The Brunette professed her love for me and stated that she was worried about what may happen to me once out of her apartment. I knew eventually that I would need to find my own space, and that time rapidly approached. We discussed all aspects and possibilities before calming a bit and returning to the stars and booze. And then she told me that there was no hurry. She knew of the importance of warmth and stability so my change in address need not be a rush. Thank Christ. We embraced and went back to the quiet. Her hand found mine, and she kissed my fingers with a gentle touch and much feeling. My initial instinct was to recoil and avoid gushing my physical desire all over her skin. 'It's ok, my love'. Fuck me running, that was the most breathy and inviting phrase ever uttered toward my position. I sat there flabbergasted at the attention she was paying my skin until I nearly blew a gasket. Her softness took me from myself like the wind on the flatland. She stood me up and hugged me with love. I absorbed all of it like a giant sponge in the ocean. And then she sat back down and looked up to me with eyes of the most sexual Satan I could have imagined.

Blouse unbuttoned and opened... Bra unhooked and opened...

'I want what you want, lover'.

Oh... Um... Okay.



362


She grasped at her hair, pulled the thick mane into a ponytail, and took my hand to replace hers. At that point I knew where she was heading, and on the balcony as I gazed out toward the ocean, she proceeded into my boxers as if I was her doll. She then took my other hand and placed it upon the back of her head and I lost my mind... Again. Her soft caressing was nearly too much, but I was able to steady myself and watch her motions. The fucking day went in a direction previously unimagined, and that despite the heaviness and sadness within which we both floated. I loved her. I just fucking loved her.

The Brunette took that night and turned it upside down.

We eventually worked our way back inside and onto the sofa. She asked if I wished to walk a while and I could not help but agree. Still shaky, but able to maintain my composure, she led me through the door and we headed down toward the ocean. Much of the walk found us quiet and brushing up against each other over and over. I could see in her eyes that she was content for the time being so I went on without word one. I honestly was still reeling from the balcony and no matter how far we strolled from the door nor the time that had passed, I could not get that series of events out of my head. Onward to the sea, with a stopover at the Horse.

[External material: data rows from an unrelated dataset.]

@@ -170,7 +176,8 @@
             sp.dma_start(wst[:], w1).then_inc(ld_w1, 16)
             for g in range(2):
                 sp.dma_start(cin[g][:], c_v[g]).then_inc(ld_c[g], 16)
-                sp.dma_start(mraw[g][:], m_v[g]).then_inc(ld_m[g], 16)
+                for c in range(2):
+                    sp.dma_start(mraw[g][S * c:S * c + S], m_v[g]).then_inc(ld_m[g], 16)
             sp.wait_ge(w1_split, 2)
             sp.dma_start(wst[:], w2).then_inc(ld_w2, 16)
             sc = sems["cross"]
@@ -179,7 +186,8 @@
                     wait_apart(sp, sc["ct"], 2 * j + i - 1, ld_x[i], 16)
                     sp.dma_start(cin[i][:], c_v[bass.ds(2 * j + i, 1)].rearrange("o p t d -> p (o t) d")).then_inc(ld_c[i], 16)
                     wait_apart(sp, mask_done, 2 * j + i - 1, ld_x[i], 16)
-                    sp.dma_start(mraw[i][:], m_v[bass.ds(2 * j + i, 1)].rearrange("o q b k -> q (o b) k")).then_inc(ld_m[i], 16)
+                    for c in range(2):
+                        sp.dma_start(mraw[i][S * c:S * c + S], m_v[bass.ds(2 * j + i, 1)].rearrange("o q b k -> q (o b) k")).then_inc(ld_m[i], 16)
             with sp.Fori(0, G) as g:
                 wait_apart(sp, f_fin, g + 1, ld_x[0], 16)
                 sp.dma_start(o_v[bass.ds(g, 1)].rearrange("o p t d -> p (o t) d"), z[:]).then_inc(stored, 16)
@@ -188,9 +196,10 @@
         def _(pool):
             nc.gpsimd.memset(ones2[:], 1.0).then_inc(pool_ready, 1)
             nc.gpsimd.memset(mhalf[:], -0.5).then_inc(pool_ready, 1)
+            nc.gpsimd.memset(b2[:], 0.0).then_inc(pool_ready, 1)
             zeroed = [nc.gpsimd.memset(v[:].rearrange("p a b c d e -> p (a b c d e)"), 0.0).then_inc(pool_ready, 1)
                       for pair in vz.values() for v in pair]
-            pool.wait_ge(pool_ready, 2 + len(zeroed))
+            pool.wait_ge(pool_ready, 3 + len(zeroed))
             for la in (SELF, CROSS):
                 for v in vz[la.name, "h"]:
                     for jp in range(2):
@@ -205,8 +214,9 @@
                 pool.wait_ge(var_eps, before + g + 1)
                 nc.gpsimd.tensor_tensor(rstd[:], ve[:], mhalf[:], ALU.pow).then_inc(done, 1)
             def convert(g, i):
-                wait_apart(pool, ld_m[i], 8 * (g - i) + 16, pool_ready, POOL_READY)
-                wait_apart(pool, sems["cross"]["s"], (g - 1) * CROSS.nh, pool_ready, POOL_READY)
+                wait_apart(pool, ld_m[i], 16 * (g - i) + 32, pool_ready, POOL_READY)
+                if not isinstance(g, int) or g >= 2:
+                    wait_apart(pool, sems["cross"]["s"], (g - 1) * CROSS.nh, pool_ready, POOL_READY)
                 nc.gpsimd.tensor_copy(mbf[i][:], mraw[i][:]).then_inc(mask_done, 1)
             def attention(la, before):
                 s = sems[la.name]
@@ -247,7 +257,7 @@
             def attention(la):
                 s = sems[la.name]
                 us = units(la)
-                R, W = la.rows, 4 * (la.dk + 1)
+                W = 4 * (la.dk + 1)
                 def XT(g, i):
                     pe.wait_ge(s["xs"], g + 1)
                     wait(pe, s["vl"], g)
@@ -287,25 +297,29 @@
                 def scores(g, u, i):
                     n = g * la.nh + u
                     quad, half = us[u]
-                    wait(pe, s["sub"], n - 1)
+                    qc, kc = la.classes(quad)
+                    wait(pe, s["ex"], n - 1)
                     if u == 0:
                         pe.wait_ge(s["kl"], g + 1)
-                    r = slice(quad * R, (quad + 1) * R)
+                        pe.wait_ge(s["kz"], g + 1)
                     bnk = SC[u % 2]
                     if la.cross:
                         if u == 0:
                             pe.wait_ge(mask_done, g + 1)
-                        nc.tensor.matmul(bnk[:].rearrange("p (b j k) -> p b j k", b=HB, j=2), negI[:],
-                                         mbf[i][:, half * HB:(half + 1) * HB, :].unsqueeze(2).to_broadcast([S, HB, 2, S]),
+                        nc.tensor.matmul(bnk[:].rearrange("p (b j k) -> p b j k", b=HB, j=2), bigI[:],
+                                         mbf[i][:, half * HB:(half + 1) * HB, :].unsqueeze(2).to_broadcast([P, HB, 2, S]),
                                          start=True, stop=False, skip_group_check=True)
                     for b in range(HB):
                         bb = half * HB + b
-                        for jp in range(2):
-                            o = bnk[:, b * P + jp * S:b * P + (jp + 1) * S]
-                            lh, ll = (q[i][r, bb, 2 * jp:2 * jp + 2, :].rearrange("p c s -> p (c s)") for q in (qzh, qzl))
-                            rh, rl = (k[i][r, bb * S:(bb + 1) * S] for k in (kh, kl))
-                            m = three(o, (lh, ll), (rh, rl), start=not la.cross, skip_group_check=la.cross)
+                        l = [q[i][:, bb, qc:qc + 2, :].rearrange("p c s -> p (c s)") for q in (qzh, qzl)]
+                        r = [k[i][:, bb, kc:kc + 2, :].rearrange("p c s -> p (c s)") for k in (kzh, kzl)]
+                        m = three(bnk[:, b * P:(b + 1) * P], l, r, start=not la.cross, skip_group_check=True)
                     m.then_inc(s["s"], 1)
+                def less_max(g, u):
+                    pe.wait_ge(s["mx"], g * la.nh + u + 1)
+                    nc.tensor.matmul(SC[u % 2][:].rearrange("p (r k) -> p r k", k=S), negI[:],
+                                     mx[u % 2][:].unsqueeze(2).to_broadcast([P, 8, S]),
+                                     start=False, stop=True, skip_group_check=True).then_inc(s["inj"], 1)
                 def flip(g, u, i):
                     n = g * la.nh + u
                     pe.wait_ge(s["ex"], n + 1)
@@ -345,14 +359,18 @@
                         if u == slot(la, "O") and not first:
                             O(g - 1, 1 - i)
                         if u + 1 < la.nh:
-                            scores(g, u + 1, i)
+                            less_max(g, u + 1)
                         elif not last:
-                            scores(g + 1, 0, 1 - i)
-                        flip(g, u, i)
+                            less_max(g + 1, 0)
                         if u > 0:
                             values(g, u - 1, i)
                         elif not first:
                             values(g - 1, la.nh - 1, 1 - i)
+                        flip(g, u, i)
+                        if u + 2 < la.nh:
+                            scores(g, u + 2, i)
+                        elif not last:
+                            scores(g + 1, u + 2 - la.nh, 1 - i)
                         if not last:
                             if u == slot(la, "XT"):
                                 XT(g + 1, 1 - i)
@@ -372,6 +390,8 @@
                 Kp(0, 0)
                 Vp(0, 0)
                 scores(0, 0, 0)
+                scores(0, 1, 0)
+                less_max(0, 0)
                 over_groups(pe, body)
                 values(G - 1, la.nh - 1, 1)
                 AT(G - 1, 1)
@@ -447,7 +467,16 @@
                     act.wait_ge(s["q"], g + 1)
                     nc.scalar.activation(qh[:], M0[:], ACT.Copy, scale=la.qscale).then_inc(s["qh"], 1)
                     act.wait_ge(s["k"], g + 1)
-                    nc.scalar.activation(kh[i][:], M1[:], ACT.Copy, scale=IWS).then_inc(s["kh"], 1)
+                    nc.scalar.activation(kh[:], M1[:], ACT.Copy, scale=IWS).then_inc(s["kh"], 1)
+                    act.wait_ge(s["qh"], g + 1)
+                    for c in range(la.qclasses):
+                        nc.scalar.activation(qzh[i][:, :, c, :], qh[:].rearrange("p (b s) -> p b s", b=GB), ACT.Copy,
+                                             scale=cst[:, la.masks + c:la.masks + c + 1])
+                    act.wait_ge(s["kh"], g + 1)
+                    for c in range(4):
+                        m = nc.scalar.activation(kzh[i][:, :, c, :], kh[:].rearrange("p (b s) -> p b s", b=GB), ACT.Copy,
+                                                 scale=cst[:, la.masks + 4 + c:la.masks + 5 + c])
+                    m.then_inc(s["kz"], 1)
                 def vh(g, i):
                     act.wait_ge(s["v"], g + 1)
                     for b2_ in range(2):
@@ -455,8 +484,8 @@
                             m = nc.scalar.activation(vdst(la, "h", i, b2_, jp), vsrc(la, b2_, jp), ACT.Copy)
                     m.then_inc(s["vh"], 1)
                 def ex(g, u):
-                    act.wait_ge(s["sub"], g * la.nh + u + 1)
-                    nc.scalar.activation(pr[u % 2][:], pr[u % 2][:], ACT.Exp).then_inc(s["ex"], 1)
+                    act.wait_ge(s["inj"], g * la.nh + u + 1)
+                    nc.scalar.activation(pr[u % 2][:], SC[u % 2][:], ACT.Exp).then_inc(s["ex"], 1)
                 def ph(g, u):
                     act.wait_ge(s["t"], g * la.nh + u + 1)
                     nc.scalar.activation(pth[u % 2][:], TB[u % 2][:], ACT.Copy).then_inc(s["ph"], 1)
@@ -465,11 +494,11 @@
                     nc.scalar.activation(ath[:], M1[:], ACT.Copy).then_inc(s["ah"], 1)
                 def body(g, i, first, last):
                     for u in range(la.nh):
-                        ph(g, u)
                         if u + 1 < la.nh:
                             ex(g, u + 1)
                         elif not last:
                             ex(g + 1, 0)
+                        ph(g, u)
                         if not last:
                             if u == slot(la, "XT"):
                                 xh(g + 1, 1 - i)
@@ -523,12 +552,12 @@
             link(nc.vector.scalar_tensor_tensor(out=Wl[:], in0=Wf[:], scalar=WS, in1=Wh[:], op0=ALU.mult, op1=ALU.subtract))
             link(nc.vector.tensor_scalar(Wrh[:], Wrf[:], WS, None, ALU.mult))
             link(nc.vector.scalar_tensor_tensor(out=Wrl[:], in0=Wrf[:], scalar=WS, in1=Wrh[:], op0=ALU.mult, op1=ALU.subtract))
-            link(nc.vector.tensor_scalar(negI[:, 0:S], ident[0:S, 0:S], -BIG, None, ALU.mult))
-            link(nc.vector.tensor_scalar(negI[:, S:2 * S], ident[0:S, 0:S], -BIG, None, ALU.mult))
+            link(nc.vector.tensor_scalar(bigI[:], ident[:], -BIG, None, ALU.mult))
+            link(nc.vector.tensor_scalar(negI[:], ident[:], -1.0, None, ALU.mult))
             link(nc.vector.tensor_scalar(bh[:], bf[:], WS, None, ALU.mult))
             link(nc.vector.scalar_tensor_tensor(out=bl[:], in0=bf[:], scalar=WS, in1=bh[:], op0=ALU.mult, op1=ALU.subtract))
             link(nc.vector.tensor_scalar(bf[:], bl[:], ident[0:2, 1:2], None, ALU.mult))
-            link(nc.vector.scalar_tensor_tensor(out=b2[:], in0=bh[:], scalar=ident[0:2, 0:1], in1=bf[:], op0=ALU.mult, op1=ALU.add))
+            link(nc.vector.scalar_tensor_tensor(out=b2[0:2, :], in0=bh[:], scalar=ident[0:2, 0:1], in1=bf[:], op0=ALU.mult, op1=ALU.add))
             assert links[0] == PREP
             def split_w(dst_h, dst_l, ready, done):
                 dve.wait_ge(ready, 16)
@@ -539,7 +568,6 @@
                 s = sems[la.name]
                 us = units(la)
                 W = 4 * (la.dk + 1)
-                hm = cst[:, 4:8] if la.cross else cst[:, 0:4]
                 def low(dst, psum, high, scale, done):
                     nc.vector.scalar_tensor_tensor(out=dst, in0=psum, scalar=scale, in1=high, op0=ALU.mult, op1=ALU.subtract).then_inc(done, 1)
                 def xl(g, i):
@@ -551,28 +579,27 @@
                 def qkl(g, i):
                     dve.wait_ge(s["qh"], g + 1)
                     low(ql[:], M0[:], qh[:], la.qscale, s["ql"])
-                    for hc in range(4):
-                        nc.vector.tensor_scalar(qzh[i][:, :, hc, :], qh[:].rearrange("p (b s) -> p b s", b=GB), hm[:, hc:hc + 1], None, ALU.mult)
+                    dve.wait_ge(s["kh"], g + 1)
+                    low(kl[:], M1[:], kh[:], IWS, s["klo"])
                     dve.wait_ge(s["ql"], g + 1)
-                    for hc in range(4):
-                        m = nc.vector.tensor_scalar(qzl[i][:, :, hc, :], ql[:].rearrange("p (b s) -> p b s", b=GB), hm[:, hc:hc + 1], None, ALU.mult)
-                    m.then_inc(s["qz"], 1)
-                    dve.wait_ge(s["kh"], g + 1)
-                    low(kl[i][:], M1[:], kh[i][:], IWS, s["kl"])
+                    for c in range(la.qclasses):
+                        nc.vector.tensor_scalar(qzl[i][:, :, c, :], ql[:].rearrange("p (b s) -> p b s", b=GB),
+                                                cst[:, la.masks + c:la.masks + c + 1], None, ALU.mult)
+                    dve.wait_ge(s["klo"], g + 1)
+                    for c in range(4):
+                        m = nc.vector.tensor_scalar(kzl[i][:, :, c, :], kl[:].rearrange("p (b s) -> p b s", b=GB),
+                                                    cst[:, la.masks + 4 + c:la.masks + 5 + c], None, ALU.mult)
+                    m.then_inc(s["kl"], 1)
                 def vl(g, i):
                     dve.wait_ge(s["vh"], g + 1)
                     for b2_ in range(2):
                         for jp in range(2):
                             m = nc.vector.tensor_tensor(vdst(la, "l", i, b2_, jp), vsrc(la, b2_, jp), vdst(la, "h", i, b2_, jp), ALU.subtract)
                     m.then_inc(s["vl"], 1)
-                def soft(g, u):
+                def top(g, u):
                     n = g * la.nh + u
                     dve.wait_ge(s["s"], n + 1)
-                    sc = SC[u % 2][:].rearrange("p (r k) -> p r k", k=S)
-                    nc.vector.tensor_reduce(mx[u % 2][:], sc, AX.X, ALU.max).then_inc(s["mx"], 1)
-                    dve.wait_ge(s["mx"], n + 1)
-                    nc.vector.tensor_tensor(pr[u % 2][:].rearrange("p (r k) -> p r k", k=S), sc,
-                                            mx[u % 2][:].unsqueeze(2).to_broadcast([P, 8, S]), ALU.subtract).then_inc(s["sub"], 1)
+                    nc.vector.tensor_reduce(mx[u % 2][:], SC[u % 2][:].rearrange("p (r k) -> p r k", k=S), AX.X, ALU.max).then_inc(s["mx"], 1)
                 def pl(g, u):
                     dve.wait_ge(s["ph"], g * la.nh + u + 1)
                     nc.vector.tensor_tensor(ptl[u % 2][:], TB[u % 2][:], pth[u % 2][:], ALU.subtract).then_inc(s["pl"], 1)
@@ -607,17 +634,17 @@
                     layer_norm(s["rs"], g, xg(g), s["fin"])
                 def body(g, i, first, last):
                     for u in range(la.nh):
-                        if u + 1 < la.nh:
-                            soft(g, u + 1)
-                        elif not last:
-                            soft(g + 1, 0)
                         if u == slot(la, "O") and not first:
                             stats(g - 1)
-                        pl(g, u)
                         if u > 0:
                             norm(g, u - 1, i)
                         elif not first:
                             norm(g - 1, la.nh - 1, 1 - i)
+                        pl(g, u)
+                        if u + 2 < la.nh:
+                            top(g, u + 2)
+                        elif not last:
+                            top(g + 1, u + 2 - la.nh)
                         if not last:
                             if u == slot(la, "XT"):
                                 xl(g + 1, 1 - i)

And that would be the end of that.

The remainder of the night was debate, pointed words, tears and threats of suicide from each of us. She had fallen into a hole -- just as on so many past occasions -- and I followed along like the depressed and unstable soul I had become. She and I worked our way from the bar to the pier, arguing and pointing our fingers the whole distance. At one point she climbed upon the railing and told me to stay away from her. I did nothing of the sort. I pulled her from the dangerous height and held tightly as I tried to veer the walk toward home. The quiet overtook again. Her soft sobbing broke my heart entirely and I did not know what to do. My own need to free my head and soul from the world creeped in over and over and proceeded to inflame both of us until we could nearly not stand to be within earshot of one another. The whole night had gone from passionate, loving physical beauty to a sordid, drunken mess with two people hanging on for their lives. Literally.

By the time we reached the hill between the market and her home, the end was at hand. Keys, yelling, swearing, crying... Closeness gone, sexual feelings erased, life threatened. We were done.

Cue 'The Brunette, Michelle, Diane, and the Goblet'. Cue indeed. What a fucking tragic and defeated story ours had become. Now the lead-up to that weeks-long saga of sex and hell is illuminated. Suck it."